私は子供のころから学校が大好きでした。毎朝、誰よりも早く登校し誰よりも早く運動場で遊び始めていました。友達が一人また一人とだんだんに増え、皆と校庭で遊ぶことをこよなく楽しんでいました。無遅刻無欠席に近い状態だったと記憶しています。そんな学生生活を送っていましたが、父親の勧めで中学生の時にイギリスへ留学しました。
一五歳から二八歳までの青年期を欧米で過ごしたのです。
戦争で青春期を台無しにした父親の口癖は「おまえは好きなことをやりなさい」でした。

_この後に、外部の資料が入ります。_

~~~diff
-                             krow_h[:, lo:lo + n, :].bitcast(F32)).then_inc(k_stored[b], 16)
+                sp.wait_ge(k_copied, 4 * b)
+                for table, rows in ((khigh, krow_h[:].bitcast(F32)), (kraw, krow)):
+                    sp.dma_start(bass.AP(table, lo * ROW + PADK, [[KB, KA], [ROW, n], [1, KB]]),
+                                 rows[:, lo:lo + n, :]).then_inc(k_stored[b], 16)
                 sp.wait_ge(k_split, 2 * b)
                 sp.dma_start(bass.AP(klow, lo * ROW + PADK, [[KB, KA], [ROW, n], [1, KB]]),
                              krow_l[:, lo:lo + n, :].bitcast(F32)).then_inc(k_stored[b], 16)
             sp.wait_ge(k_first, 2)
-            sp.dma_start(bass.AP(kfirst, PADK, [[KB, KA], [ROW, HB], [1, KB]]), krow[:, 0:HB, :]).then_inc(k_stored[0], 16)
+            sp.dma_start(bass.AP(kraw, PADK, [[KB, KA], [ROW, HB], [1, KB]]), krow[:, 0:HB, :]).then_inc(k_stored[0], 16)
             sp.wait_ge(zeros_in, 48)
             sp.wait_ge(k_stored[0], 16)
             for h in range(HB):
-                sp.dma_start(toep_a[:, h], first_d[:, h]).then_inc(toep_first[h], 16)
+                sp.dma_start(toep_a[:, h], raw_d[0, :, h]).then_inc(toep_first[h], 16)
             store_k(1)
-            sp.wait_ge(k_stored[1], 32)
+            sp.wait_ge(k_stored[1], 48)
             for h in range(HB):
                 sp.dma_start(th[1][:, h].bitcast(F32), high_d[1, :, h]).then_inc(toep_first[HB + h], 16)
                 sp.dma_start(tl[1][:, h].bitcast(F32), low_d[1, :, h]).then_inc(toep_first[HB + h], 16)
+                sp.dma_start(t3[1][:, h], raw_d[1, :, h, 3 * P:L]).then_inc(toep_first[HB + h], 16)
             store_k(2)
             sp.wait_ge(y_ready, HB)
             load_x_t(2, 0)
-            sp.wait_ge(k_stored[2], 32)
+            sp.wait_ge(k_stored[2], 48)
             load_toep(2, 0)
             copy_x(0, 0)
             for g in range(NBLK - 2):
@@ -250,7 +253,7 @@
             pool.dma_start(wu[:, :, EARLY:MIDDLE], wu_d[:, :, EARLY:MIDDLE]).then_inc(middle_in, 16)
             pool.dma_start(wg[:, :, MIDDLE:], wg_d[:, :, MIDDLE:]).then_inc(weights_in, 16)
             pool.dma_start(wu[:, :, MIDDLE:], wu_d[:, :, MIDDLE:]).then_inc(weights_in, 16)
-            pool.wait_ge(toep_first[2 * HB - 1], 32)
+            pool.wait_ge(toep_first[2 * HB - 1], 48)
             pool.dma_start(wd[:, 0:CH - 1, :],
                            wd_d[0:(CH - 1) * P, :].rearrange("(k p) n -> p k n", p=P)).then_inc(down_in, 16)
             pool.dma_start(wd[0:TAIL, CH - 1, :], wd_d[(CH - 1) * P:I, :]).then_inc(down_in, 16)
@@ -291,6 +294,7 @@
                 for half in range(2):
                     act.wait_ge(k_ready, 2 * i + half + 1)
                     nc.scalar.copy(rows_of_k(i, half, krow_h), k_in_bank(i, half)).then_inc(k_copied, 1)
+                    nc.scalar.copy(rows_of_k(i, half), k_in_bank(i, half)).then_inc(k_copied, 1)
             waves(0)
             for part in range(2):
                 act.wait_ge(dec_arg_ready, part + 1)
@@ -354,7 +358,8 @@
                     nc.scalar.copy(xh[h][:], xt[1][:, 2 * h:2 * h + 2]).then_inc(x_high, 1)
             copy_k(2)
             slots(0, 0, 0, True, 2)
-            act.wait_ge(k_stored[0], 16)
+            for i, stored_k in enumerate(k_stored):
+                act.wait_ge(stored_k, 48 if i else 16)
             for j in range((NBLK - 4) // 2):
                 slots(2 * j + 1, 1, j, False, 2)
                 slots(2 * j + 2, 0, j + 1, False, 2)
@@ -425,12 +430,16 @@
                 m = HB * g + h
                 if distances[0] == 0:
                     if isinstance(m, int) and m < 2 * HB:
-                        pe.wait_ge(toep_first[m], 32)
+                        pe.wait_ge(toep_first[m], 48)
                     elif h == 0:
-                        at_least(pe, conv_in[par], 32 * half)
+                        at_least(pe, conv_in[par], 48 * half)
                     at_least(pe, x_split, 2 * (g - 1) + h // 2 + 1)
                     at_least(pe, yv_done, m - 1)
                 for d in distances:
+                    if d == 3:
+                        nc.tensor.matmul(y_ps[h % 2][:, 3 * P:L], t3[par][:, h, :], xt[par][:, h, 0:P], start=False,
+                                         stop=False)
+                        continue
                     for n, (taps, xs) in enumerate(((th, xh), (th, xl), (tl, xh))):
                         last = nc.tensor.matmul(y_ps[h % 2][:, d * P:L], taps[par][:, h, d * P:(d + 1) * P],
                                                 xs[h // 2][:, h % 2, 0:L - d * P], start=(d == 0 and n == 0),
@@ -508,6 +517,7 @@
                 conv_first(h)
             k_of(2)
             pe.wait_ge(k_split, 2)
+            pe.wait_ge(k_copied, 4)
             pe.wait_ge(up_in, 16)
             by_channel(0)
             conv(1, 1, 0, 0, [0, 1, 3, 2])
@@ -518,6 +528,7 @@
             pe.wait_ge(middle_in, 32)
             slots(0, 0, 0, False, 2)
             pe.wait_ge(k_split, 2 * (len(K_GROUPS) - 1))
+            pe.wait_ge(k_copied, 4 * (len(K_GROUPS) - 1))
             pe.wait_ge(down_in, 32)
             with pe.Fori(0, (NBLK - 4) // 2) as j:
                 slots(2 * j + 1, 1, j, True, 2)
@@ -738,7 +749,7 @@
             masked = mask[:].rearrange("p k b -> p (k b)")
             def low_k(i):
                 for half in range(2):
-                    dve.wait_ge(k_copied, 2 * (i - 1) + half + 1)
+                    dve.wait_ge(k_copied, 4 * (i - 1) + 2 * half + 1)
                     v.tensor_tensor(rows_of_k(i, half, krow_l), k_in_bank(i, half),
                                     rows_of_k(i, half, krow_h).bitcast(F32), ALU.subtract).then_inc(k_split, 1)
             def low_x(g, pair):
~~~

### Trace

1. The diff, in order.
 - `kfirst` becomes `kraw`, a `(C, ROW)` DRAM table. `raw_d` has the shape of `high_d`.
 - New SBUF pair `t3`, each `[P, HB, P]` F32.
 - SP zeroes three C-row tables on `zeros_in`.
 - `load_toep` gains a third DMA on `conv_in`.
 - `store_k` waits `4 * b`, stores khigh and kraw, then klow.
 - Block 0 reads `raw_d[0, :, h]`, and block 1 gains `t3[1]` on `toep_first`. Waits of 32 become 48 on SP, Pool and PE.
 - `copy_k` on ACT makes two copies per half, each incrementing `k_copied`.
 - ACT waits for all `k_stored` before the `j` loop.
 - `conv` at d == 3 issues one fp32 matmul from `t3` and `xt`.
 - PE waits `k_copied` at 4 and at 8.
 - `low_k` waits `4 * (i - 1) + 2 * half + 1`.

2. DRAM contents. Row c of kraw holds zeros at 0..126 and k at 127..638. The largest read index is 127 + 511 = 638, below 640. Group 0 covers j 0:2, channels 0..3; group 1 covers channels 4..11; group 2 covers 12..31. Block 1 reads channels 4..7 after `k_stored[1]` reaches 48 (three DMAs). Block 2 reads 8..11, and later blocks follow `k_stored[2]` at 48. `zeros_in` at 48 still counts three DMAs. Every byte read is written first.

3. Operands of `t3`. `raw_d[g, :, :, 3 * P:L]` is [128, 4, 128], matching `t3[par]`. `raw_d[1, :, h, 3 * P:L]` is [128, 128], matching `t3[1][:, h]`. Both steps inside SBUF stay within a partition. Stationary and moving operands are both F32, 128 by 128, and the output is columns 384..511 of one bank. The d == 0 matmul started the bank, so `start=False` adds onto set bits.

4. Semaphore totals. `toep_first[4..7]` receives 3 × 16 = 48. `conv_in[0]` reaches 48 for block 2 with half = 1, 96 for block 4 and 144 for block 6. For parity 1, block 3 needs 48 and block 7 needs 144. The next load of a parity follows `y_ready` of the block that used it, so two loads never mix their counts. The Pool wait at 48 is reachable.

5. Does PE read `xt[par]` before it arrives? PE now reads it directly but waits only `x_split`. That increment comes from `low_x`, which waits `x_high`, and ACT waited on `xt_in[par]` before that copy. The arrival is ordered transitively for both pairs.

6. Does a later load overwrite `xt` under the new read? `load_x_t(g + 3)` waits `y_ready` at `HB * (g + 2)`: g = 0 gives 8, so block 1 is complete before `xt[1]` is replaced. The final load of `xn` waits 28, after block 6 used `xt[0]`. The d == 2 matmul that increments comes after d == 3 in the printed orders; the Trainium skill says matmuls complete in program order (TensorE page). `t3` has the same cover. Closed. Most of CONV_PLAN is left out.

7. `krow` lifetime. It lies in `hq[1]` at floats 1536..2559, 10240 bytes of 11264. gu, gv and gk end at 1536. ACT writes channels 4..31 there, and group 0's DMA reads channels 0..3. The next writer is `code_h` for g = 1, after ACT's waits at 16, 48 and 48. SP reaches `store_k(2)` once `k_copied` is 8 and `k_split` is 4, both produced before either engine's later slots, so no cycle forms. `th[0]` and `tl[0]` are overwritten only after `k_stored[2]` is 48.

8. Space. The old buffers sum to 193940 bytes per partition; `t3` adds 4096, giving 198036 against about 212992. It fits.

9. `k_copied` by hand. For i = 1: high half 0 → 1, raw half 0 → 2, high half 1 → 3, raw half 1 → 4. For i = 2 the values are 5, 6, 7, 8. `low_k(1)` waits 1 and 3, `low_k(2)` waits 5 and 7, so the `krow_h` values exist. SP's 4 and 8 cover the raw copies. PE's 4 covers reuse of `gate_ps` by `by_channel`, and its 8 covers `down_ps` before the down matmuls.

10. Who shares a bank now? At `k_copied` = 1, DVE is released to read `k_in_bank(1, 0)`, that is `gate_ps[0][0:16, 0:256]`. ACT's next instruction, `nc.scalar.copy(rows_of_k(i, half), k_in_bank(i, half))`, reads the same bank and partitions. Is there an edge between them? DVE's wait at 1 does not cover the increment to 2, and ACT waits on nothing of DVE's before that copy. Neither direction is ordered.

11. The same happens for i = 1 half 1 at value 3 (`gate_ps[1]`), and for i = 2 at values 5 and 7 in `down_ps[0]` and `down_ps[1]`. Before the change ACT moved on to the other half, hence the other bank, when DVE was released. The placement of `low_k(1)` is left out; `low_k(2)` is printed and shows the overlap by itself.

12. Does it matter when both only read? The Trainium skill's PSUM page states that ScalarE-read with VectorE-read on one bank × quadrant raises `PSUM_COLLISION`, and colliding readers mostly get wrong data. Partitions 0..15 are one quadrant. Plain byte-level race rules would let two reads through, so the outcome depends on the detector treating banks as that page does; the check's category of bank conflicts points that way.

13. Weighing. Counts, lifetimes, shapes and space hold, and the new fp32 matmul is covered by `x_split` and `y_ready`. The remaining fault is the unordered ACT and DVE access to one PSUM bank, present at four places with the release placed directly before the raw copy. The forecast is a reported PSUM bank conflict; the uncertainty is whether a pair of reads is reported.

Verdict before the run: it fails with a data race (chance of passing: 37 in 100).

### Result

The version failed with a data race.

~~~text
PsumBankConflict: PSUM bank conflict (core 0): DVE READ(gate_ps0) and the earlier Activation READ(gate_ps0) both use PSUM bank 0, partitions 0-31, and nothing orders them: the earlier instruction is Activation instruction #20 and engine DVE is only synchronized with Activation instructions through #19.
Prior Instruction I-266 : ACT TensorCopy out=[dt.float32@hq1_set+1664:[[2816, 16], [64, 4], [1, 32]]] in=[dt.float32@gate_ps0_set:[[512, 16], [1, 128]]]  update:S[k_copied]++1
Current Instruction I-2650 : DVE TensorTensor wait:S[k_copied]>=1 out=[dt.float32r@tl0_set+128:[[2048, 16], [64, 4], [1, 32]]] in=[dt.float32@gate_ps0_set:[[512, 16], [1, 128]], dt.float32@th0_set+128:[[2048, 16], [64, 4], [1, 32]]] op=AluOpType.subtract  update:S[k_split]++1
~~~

その言葉を胸に現地では絵描きを目指し、映画から写真術と好きなことに邁進しました。
先進国欧米の光と影を目の当たりにした自分の興味はその後、対極にある未開地に現存する人間の原点探索に移行しました。
一方で宇宙開発に着手する世界から、他方では石器時代さながらに自然と共生する民の世界が同時に展開している地球を、二〇年かけて見聞して出した結論は、「先進文明国の民はアブノーマルで、自然共生する民はノーマル」
ということでした。
進化論からすると地球の生命体は単細胞の微生物の発生から動植物に進化し、最後に登場したのが哺乳類。その哺乳類の一種が人間とする学説が事実とするならば、最後に登場する哺乳類である人間はこの世で一番未熟な生命体ということになります。未熟な自分を成熟させるために自然界を壊す民と、自然界と共生し崇拝する民との違いは明白です。
先進国の民も自然と共生する民も同じ人間、恋をすれば歓喜し、恋に破れれば悩み苦しむのは同じです。一方は原子爆弾を行使する侵略戦争にまで至り、他方はなぜ穏やかなのでしょうか。その一番の差異とは……。
太古の時代、狩猟採取が糧だった時代には、溜めるということがなかったので、人々にはさほどの格差がありませんでした。やがて、狩猟採取時代から、器具を用いた農耕型の生活に移行すると、作物を溜めることになり、格差が生じるようになりました。しかし、賢い民は道具により効率化されても、余剰な作物は作らず格差も起こりません。また、効率化によって短縮されてあまった時間は家族との余暇にあてるということをしています。つまり「強欲」の対局にある「足るを知る」民なのです。そういう民がアマゾンにはいました。
われわれ先進国の民は自然共生(自然体験)がほとんど皆無になってから久しく、他方は自然共生を現在も堅持しているのです。
あくまでもキャンプは身近に自然体験ができる一つの方法ですが、確実に乱れた心身の調整を司り治癒力を高めます。キャンプへ行けば、国籍や性別、年齢を問わず、皆普段の社会的ストレスから解放され本来の自分に還れるのです。
本書が、賢い身体と健全な感性を育む親子キャンプの一助になれば幸いです。
教育コンサルタント・松永暢史さん、扶桑社・田中亨さん、水口星史さん、産経新聞社・喜多由浩さんには、多大な尽力を賜りました。ここに格別の感謝の意を捧げます。